§ INSTRUCTIONS TO FOLLOW:
Please report each line of the data below that contains "TILES".

§ EXERCISE DATA:
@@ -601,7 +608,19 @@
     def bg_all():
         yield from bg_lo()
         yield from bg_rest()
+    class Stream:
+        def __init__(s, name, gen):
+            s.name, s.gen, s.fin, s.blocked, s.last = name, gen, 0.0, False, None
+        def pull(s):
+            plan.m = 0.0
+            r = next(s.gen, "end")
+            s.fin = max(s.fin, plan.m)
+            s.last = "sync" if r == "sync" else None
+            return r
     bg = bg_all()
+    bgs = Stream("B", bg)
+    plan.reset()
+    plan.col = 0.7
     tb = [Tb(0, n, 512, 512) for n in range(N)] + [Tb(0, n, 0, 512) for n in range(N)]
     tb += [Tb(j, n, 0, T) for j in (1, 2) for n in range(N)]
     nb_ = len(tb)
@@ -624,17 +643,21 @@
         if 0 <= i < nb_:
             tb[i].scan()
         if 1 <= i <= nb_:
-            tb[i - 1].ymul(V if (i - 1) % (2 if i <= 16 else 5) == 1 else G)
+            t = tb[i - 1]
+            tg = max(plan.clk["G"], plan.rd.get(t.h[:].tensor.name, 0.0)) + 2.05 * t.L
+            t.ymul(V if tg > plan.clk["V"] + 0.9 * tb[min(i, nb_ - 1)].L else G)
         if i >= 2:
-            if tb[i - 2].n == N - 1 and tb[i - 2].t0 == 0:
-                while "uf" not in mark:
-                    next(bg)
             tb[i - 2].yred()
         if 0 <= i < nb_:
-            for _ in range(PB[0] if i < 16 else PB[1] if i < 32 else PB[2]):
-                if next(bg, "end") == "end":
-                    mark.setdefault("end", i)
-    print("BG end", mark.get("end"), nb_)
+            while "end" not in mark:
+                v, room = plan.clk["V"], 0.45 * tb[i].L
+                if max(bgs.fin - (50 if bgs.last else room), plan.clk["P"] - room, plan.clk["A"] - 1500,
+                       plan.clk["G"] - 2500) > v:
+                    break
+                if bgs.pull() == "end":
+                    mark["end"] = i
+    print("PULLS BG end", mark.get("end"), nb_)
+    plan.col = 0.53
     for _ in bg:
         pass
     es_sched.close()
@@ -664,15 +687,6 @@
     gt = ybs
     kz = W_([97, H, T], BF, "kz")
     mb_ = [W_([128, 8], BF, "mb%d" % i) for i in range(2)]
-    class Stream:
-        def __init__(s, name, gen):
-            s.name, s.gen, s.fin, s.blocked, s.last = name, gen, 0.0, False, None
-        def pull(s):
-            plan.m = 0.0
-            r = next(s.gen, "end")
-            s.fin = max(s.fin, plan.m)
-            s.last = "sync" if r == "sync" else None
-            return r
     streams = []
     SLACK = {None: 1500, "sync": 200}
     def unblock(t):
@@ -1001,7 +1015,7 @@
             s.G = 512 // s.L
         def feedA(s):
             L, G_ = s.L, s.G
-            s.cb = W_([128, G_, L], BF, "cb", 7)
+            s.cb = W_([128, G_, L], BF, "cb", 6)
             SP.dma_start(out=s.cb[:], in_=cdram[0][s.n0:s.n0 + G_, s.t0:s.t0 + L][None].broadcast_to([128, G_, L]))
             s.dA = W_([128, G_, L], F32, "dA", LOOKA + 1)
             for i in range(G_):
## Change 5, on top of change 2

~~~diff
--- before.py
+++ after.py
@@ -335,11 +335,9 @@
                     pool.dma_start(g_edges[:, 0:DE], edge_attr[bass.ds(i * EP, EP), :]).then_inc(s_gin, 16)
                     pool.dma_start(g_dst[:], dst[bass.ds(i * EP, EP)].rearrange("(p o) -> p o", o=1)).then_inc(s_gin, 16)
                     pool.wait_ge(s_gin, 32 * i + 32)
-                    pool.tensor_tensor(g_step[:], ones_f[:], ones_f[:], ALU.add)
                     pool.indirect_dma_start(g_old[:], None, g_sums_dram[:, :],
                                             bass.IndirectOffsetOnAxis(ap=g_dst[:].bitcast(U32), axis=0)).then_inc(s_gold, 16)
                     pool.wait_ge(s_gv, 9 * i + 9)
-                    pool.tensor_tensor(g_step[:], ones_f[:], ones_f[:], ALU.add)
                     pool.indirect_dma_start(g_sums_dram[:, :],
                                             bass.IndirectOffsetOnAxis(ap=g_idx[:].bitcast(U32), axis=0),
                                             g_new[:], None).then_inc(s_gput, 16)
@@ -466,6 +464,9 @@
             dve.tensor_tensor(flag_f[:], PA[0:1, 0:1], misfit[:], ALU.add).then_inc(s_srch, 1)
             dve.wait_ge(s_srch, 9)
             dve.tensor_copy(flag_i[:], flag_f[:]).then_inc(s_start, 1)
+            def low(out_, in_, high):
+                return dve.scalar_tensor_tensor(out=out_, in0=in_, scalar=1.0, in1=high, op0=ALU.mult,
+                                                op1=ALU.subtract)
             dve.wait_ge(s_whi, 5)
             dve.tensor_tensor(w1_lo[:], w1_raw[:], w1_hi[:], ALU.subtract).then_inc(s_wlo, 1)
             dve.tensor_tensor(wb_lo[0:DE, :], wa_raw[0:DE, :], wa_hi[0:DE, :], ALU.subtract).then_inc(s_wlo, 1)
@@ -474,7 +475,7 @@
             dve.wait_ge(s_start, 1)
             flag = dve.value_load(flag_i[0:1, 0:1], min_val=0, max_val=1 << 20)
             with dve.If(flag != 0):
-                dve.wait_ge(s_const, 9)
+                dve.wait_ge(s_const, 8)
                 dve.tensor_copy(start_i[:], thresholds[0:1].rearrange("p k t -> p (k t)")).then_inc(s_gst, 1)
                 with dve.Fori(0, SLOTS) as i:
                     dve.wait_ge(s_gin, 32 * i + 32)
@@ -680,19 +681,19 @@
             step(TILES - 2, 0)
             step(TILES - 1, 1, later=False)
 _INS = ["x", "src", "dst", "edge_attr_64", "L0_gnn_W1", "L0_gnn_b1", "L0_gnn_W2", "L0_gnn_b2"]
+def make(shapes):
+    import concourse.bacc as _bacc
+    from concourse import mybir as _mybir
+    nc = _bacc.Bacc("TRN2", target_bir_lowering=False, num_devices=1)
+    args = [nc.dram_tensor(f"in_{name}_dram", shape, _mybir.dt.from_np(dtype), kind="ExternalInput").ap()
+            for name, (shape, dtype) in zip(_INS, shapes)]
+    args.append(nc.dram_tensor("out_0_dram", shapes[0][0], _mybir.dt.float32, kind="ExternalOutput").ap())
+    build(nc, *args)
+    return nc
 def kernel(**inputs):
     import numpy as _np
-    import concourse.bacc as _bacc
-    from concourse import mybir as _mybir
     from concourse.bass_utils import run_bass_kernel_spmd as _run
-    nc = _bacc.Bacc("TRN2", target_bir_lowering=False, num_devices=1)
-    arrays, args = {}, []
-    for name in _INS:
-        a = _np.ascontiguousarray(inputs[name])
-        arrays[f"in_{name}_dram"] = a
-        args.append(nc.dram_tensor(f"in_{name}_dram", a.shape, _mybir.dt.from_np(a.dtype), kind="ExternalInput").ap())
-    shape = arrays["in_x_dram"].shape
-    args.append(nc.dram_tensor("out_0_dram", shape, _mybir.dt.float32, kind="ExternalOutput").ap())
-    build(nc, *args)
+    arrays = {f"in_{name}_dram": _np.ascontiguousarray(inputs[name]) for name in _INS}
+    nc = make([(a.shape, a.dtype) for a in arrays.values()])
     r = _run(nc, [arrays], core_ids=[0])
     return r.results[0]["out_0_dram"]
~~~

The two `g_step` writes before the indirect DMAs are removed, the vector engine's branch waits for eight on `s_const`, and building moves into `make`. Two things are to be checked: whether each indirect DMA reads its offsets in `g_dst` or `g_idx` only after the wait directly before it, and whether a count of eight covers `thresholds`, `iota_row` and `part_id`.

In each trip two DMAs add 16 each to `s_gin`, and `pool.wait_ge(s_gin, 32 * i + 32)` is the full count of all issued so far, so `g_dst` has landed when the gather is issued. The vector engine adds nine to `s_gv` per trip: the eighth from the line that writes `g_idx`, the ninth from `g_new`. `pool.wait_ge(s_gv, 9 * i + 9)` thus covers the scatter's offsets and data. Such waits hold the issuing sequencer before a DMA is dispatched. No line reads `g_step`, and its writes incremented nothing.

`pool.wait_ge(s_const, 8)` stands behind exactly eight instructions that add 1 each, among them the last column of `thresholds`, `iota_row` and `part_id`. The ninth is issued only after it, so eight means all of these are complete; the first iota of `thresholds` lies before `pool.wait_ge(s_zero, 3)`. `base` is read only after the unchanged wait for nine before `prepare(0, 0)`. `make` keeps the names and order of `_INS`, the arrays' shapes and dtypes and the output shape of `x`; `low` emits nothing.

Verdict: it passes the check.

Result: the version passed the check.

§ ANSWER SPACE:
             step(TILES - 2, 0)
             step(TILES - 1, 1, later=False)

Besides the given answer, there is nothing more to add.